Сидя в любимой позе наездницы, Инна откинула голову назад, закрыла глаза и вонзила острые длинные ногти в мои беззащитные голени… По ее легкому спортивному телу прошла судорога. Упав мне на грудь, она прошептала:
— Дурачок! Я просто беру то, что мне пока что принадлежит. Успею еще, належусь одна в холодной постели…
Теперь я знаю, что это была неправда. Инна не боялась одиночества в холодной постели. У нее тогда уже был на примете человек, чтобы согревать постель. Когда я узнал, кто он, меня слегка удивил ее выбор. В заместители мне она выбрала нашего общего приятеля и моего однокашника по юридическому институту Леню Жвакина. Адвокатской карьеры он не сделал, хотел попасть в депутаты, но не попал — и переквалифицировался в художники. Чуть ли не каждый день можно видеть Леню на бульваре — атлетическая фигура, красивая голова, роскошная грива тициановских волос на фоне убогой живописи, и каждый вечер он собирает непроданные картины, связывает их веревкой и тащит, перебросив через плечо, за четыре квартала домой. Одну из них Леня подарил нам с Инной еще на новоселье, вскоре после моего возвращения с Севера, — и так она и осталась в некогда новой квартире вместе с прочим имуществом. И вместе с Инной.
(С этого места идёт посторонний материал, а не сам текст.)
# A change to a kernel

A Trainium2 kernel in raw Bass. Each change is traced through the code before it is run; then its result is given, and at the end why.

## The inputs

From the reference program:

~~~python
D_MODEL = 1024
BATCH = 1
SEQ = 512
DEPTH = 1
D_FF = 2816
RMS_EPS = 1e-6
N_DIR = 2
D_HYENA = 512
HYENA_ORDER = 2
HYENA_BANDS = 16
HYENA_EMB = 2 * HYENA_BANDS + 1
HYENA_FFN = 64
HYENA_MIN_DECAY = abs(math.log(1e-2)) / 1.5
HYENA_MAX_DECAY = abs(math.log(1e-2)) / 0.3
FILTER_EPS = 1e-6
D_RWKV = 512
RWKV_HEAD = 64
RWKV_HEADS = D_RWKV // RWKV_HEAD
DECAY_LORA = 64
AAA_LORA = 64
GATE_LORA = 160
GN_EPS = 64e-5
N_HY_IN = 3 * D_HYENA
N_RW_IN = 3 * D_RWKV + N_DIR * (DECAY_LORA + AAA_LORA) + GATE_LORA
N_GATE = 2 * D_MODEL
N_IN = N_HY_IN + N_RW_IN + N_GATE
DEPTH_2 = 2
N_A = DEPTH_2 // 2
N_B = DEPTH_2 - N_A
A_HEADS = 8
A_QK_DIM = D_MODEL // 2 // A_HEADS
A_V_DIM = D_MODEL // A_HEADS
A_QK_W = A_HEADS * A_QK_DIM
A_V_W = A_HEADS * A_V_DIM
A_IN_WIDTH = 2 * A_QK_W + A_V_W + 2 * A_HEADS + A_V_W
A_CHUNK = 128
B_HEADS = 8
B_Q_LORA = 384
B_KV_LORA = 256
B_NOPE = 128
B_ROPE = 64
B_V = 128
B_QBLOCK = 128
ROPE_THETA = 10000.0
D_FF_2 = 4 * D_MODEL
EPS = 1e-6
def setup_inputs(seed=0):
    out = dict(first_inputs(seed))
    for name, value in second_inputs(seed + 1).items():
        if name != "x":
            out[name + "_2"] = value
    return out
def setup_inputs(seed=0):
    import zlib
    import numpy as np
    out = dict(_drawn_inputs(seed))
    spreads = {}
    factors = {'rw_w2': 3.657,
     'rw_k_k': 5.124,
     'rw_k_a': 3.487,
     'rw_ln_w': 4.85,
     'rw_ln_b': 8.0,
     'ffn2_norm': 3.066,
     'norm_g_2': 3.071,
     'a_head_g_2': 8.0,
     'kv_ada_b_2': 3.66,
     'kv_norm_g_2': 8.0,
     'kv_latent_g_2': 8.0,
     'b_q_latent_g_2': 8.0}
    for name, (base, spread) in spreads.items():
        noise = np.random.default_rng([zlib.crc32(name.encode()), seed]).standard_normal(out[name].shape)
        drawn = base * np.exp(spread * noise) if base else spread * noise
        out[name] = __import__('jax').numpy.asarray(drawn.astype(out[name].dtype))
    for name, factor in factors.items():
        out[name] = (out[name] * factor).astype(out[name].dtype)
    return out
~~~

Когда Леня поселился у Инны, он первым делом написал копию этой картины и подарил нам с Майей. Видимо, этот сюжет (три беременные женщины, несущие в руках бокал с вином, книгу и фонарь) неуловимым образом связан в Лёнином мозгу со мной. Возможно, в его снах, наверняка истолкованных для него Инной, отцом трех будущих детей являюсь я, а книга у средней беременной — моя будущая докторская диссертация.
Не знаю, как Жвакину, но мне было непросто улечься в постель, еще не остывшую после тяжелого горячего тела Горталова. Что-то во мне противилось самой мысли об этом. Хотя умом я и понимал, что каждый день в нашей стране расходятся сотни, а то и тысячи мужчин и женщин, и при нашем невысоком материальном уровне подавляющее большинство из них не могут начинать жизнь с нуля. Даже если все разведенные мужья уйдут из дома с одним-единственным чемоданом, то практически всем разведенным женам придется принимать новых мужей в тех же спальнях, на той же расшатанной прежним супругом кровати хорошо, если постельное бельишко успеют сменить и купить себе новую ночную рубашку…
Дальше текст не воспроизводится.